■ EXERCISE: Search the records for the string "affine" and return each line that has it.

■ PROVIDED RECORDS:
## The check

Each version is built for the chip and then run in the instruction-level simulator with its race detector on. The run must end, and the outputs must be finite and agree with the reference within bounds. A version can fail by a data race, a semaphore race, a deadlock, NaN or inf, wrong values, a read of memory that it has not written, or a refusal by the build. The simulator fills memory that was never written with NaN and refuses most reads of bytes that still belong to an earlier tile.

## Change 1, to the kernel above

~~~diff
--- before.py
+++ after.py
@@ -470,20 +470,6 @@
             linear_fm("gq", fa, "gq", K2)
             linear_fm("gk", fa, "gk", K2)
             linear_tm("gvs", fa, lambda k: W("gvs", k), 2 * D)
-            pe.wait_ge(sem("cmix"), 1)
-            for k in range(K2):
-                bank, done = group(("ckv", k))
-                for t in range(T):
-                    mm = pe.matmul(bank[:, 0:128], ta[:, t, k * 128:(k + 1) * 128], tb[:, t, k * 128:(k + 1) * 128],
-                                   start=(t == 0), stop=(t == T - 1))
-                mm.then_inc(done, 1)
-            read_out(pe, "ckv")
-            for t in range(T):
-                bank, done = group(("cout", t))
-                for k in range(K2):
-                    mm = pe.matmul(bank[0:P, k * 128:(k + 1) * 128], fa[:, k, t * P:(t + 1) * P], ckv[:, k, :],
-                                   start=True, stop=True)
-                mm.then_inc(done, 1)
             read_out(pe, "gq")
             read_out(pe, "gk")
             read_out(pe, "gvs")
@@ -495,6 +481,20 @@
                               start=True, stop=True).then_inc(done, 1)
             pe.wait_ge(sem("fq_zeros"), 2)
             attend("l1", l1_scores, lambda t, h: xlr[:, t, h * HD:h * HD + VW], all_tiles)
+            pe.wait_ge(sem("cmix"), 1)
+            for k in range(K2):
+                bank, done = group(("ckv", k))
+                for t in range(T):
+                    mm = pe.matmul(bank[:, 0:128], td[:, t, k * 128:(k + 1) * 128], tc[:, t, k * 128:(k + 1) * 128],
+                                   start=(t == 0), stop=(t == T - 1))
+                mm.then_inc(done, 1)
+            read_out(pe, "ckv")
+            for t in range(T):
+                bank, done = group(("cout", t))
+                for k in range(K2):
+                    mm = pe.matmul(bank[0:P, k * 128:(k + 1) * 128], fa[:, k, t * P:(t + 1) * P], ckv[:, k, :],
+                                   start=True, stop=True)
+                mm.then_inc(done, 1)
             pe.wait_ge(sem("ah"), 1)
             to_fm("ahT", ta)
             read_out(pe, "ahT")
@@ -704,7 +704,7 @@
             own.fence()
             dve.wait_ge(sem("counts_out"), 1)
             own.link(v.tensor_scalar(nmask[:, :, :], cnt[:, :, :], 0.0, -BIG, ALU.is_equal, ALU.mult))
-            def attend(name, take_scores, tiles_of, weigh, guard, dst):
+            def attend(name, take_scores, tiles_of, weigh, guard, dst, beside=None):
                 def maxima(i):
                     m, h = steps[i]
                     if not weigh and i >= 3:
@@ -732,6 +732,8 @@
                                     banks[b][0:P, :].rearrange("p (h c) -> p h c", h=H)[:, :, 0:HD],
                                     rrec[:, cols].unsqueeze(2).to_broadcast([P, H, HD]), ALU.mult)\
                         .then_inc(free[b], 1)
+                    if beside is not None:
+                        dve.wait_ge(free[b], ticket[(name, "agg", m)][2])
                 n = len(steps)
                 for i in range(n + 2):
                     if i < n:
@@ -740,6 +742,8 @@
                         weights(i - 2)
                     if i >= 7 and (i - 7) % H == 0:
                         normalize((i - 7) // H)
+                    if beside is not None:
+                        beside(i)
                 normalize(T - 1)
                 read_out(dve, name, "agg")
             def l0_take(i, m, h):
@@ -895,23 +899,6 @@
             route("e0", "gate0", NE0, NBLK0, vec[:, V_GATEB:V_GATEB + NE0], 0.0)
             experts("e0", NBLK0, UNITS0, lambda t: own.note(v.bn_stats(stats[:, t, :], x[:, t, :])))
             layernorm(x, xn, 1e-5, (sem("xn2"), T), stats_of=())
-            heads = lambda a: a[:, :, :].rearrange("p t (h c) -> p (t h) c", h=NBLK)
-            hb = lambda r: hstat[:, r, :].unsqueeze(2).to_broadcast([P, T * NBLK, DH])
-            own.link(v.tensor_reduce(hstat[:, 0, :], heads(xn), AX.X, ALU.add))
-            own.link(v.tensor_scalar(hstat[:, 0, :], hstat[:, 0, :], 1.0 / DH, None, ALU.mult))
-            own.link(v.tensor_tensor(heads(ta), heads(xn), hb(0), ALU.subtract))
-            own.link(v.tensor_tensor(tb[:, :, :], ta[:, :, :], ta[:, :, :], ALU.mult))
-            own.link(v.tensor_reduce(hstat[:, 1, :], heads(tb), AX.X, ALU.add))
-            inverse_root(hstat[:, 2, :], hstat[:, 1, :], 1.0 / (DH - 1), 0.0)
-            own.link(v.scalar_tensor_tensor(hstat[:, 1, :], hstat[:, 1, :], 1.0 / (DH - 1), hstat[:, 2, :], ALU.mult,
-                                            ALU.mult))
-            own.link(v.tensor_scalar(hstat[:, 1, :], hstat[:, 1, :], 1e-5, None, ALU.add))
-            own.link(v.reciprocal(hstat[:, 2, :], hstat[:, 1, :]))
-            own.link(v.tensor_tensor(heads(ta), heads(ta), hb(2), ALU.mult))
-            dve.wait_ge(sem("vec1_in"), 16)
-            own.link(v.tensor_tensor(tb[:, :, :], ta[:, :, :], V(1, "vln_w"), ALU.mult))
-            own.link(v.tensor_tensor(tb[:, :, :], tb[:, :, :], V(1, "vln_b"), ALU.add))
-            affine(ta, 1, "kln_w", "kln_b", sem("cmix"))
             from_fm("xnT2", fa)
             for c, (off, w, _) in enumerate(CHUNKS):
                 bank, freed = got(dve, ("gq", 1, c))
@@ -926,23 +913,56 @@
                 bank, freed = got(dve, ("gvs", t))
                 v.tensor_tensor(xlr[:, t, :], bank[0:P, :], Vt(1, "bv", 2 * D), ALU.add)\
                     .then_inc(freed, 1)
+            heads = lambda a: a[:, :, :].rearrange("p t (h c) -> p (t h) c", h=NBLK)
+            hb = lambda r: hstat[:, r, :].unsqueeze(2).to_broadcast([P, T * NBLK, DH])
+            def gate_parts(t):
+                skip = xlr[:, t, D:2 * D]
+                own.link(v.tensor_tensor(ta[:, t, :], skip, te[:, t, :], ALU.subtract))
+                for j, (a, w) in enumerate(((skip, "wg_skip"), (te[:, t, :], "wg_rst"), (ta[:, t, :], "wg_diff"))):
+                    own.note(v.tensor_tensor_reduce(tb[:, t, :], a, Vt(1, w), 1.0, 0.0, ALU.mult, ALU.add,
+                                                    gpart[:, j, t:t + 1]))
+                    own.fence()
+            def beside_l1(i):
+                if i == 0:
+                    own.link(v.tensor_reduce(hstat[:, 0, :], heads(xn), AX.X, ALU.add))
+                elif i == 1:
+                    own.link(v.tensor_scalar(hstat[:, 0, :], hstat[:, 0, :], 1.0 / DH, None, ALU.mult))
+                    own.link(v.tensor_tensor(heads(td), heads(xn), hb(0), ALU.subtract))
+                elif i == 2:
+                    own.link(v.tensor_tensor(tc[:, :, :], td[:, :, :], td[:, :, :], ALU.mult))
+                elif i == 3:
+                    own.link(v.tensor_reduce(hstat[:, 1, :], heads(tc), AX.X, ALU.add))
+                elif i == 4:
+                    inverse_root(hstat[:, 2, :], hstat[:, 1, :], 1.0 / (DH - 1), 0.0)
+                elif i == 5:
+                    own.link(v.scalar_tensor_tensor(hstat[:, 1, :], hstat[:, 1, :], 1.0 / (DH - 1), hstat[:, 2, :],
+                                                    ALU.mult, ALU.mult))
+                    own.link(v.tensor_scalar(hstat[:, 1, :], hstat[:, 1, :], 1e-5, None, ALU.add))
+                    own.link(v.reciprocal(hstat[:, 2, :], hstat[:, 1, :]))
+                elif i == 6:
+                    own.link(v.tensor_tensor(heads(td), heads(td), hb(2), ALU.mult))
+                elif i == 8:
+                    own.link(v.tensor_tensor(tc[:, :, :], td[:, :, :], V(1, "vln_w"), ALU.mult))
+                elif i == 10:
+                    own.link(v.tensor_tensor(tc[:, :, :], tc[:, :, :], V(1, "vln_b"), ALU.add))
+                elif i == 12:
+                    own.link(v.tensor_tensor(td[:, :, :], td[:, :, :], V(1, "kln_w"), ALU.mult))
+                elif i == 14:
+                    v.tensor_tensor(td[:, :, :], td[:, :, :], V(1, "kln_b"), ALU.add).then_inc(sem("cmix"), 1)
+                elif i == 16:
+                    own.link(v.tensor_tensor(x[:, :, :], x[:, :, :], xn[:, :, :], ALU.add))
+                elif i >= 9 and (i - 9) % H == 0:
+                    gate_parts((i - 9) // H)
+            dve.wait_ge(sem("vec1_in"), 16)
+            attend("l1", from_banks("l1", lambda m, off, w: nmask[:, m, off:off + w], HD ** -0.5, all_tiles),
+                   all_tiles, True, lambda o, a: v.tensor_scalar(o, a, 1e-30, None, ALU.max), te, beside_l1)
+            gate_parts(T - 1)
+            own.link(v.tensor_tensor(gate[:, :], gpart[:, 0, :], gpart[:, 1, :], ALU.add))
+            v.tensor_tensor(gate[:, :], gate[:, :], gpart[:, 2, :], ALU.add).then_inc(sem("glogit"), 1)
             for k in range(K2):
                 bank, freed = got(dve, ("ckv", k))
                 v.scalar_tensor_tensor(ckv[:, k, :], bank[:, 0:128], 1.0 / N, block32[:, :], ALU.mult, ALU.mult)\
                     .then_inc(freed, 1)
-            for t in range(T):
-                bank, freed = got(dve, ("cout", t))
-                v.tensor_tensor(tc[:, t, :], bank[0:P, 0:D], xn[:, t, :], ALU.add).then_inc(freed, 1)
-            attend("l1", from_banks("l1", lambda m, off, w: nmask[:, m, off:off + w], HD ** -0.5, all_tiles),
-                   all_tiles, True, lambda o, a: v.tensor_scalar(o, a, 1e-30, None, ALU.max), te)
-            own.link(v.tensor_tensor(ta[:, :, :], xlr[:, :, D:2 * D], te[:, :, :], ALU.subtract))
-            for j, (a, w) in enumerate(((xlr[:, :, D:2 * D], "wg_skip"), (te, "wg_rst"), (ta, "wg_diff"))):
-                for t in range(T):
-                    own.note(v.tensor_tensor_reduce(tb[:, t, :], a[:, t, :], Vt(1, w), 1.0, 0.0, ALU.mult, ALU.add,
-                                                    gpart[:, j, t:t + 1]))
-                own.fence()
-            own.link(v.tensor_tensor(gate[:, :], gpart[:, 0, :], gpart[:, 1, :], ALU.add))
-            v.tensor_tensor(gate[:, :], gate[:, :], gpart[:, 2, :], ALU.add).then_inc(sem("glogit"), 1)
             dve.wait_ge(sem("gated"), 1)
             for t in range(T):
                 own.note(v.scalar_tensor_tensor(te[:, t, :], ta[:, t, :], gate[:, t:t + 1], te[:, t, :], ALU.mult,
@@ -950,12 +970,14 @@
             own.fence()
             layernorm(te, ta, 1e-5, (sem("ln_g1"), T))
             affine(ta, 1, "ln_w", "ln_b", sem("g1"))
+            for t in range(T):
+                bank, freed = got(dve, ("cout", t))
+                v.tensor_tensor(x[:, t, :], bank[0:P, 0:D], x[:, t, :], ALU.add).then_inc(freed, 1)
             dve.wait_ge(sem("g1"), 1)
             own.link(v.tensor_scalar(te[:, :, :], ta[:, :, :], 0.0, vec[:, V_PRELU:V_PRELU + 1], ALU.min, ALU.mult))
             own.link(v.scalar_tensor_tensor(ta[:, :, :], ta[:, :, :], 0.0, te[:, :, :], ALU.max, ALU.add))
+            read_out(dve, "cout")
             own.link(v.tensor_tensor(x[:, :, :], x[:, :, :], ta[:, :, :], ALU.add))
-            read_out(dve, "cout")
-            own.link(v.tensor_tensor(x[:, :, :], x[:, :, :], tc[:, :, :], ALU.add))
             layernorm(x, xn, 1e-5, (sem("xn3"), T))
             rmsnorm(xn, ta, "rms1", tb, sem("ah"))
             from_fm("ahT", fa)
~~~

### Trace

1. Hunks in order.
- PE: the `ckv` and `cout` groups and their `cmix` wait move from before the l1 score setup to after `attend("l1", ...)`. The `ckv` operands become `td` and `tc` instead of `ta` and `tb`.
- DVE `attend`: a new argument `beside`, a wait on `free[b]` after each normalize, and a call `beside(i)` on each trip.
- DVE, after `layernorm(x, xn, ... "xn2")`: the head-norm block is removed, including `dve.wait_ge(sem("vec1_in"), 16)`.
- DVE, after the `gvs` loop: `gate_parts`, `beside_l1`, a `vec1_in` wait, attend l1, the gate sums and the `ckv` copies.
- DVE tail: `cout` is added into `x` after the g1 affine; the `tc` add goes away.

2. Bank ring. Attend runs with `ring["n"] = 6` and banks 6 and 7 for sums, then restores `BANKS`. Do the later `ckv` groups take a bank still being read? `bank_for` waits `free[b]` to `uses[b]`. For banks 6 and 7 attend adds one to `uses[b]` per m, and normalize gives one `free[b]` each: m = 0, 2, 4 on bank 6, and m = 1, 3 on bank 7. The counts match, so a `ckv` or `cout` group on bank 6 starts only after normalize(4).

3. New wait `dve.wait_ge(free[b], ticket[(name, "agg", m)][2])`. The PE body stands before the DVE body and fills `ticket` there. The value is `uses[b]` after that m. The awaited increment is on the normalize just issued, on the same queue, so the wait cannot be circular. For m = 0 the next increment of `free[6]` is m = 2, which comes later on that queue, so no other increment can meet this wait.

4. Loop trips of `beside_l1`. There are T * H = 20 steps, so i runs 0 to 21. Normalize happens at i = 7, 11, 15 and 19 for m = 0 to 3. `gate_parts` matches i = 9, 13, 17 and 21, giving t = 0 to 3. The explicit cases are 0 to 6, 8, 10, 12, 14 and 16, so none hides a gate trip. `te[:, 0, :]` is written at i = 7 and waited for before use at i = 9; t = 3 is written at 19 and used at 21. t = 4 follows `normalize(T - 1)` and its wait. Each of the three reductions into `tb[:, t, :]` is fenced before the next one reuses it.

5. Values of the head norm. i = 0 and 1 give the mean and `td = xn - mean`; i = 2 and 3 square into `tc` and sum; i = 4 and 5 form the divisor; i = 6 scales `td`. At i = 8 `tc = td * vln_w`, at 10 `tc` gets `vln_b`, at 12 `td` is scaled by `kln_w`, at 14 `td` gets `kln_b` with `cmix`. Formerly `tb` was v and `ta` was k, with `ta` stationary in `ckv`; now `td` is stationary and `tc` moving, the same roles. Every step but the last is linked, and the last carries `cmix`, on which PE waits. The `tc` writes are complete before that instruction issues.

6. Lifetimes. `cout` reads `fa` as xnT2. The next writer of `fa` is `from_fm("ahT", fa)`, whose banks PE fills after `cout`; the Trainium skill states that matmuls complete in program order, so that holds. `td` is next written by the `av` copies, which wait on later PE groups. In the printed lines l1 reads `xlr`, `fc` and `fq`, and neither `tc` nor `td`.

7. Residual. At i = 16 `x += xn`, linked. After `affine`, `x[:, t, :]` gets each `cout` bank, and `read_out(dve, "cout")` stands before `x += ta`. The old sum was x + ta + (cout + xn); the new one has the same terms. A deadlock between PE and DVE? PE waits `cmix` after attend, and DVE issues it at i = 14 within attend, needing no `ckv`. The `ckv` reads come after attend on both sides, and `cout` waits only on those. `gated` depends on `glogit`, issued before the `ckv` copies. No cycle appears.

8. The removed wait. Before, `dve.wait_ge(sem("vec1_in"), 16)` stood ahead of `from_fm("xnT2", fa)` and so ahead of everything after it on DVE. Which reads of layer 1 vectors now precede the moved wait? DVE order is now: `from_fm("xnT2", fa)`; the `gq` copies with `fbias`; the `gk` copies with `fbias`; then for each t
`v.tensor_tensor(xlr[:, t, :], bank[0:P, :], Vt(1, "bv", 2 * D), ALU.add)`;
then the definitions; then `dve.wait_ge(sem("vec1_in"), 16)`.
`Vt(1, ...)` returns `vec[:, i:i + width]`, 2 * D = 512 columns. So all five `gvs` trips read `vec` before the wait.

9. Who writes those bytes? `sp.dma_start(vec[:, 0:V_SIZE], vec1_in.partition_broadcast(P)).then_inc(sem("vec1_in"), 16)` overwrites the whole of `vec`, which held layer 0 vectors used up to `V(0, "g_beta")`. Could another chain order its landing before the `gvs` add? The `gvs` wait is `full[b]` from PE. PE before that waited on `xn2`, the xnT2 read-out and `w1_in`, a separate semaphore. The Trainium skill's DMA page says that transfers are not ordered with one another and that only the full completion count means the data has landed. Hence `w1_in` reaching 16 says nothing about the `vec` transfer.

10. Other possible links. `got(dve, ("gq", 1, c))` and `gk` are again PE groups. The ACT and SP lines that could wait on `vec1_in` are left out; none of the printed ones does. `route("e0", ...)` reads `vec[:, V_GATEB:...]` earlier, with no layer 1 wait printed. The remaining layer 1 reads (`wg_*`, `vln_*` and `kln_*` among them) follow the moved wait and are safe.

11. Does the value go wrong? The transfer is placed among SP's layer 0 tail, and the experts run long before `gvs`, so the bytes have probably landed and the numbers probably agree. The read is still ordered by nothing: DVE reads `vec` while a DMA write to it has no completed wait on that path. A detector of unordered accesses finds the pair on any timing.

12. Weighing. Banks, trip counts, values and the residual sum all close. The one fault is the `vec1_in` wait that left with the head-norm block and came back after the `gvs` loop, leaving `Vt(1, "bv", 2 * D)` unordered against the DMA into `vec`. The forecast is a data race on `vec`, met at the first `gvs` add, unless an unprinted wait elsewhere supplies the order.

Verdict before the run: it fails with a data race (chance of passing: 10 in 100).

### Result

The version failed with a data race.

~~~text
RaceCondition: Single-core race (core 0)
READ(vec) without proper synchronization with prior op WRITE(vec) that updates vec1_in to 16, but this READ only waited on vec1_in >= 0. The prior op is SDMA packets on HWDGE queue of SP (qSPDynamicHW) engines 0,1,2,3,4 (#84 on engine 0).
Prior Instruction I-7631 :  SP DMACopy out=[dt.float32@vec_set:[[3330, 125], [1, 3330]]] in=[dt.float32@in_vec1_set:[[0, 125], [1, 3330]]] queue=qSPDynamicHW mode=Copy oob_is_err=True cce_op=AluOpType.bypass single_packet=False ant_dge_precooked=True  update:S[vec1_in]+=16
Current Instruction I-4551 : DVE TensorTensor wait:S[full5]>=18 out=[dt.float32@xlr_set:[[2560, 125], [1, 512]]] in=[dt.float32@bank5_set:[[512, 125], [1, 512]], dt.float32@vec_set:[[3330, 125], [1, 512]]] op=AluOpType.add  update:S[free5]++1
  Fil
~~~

■ REPLY TO THE EXERCISE:
-            affine(ta, 1, "kln_w", "kln_b", sem("cmix"))
             affine(ta, 1, "ln_w", "ln_b", sem("g1"))
- DVE tail: `cout` is added into `x` after the g1 affine; the `tc` add goes away.
7. Residual. At i = 16 `x += xn`, linked. After `affine`, `x[:, t, :]` gets each `cout` bank, and `read_out(dve, "cout")` stands before `x += ta`. The old sum was x + ta + (cout + xn); the new one has the same terms. A deadlock between PE and DVE? PE waits `cmix` after attend, and DVE issues it at i = 14 within attend, needing no `ckv`. The `ckv` reads come after attend on both sides, and `cout` waits only on those. `gated` depends on `glogit`, issued before the `ckv` copies. No cycle appears.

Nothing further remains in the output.